It is important to note the default parameters of local_moran. These include permutations = 999, significance_cutoff = .05, and weights = NULL. Permutations is the number of permutations used in computing the reference distributions of the local statistic for each location. Significance_cutoff or alpha is the cutoff significance level. The weights parameter is where we specify the weights used for the computation of the local statistics. In the NULL case, 1st order queen contiguity are computed.

w <- queen_weights(guerry)
lisa <- local_moran(w, guerry['Donatns'])
lisa_map(guerry, lisa)

To get a significance map for the local moran, we use significance_map.

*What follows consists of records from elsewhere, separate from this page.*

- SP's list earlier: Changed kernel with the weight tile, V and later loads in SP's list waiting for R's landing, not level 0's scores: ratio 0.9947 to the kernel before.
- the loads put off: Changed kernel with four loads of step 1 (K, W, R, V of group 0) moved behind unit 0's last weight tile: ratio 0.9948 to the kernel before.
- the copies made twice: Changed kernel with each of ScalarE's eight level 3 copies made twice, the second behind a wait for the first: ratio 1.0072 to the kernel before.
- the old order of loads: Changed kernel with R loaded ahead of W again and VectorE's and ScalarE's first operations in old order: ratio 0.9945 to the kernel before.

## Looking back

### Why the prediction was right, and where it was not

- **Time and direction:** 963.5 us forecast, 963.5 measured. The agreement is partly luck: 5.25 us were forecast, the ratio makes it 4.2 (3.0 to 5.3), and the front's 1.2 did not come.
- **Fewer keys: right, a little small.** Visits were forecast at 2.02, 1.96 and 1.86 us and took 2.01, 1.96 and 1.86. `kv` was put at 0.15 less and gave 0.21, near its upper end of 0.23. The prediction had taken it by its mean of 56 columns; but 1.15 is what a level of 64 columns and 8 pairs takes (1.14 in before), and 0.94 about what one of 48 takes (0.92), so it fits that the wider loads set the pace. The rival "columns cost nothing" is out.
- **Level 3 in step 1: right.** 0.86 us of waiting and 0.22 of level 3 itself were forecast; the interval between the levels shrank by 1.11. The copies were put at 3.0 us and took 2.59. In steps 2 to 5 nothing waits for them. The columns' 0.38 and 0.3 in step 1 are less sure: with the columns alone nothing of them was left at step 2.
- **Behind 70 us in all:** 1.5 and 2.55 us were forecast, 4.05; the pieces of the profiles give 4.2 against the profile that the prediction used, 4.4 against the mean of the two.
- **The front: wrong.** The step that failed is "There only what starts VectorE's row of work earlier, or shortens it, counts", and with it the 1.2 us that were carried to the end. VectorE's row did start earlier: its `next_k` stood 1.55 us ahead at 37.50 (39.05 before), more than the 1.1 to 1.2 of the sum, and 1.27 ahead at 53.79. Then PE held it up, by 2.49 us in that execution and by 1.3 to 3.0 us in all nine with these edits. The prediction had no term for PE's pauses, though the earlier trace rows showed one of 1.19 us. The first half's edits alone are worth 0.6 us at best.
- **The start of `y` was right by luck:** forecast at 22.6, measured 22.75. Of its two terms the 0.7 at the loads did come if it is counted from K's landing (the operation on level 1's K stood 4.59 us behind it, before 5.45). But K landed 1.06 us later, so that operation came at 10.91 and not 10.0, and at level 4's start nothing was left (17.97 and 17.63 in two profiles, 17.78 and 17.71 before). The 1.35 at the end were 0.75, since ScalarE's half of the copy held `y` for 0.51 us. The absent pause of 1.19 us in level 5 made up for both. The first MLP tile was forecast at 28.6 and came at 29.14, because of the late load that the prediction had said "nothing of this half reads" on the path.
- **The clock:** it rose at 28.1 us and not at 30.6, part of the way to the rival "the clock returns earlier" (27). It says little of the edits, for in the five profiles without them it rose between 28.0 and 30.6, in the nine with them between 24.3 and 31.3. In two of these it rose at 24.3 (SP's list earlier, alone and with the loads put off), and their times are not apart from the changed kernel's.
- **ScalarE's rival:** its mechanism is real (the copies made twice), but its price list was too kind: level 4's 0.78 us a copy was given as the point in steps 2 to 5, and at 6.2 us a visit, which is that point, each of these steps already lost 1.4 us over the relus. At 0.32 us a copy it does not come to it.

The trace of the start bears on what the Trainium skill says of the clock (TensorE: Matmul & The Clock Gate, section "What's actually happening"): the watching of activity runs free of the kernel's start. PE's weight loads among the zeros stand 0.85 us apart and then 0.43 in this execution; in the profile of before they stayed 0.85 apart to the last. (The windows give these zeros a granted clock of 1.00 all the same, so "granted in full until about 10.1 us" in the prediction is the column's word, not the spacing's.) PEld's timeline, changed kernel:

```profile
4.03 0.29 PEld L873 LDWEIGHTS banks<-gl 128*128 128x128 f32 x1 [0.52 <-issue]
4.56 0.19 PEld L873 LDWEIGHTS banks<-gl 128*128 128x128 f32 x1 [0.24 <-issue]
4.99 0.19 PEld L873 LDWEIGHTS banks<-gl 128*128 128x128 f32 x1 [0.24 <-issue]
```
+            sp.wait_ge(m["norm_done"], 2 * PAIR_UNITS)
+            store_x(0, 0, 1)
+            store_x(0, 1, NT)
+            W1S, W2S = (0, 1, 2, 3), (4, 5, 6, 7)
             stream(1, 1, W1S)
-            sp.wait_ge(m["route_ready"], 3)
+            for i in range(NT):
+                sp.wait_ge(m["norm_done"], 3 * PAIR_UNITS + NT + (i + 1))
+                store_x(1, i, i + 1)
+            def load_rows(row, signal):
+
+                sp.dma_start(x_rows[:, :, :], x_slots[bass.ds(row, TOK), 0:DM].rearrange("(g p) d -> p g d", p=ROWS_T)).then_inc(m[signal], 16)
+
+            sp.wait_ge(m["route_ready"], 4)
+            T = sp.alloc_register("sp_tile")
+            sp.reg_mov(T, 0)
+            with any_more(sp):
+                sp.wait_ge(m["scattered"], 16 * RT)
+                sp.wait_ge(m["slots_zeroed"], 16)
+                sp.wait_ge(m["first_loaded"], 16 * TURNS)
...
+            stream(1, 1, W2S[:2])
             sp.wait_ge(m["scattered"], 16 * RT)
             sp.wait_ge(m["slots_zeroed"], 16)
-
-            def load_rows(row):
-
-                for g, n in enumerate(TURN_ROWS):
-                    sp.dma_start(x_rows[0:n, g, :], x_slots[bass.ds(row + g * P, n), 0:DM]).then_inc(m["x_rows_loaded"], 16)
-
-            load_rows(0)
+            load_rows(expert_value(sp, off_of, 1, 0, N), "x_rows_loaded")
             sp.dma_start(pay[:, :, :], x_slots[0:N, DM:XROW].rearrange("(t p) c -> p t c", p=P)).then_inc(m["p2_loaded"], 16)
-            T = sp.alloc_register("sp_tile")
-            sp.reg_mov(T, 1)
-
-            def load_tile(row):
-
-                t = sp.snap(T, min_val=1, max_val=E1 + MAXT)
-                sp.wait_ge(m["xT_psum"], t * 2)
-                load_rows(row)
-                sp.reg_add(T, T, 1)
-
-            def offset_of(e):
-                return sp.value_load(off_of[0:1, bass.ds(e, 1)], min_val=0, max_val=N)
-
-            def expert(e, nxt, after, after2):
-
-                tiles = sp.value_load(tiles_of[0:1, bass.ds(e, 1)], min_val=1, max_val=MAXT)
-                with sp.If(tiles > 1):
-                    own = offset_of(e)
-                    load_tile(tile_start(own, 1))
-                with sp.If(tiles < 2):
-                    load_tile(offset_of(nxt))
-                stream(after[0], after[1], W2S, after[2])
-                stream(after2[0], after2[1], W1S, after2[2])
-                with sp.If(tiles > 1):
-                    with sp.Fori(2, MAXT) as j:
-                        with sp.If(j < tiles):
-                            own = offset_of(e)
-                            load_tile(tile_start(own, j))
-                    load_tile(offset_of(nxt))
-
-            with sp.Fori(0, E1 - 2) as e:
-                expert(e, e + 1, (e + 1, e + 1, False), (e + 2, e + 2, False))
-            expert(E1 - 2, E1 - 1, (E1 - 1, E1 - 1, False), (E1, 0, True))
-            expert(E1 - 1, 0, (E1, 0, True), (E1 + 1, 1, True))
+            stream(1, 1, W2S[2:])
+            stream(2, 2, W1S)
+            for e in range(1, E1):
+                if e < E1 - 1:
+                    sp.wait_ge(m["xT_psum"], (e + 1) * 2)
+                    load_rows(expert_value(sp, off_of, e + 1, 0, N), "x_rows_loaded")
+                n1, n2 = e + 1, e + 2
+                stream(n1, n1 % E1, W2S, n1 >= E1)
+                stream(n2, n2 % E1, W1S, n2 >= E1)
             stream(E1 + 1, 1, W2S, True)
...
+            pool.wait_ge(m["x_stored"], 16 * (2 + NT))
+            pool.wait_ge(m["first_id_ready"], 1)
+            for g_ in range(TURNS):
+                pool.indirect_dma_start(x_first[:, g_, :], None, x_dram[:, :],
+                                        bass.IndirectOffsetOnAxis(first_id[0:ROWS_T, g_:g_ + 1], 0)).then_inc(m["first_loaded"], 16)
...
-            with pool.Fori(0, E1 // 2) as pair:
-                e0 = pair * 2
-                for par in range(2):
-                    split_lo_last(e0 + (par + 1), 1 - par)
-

Default number of permutations is 999, the alpha level is .05.

significance_map(guerry, lisa) 

12.2.2.1 tmap additions

With the mapping functions of lisa_map, additional tmap layers can be added with the + operator. This gives the maps strong formatting options. With tm_borders, we can make the borders of the local moran map more distinct. Withtm_layout we can add a title and move the legend to the outside of the map. There many more formatting options, including tmap_arrange, which we used earlier.

lisa_map(guerry, lisa) +
  tm_borders() +
  tm_layout(title = "Local Moran Cluster Map of Donatns", legend.outside = TRUE)

We can set the tmap mode to “view”” to get an interactive base map with tmap_mode.

tmap_mode("view")
lisa_map(guerry, lisa) +
  tm_borders() +
  tm_layout(title = "Local Moran Cluster Map of Donatns",legend.outside = TRUE)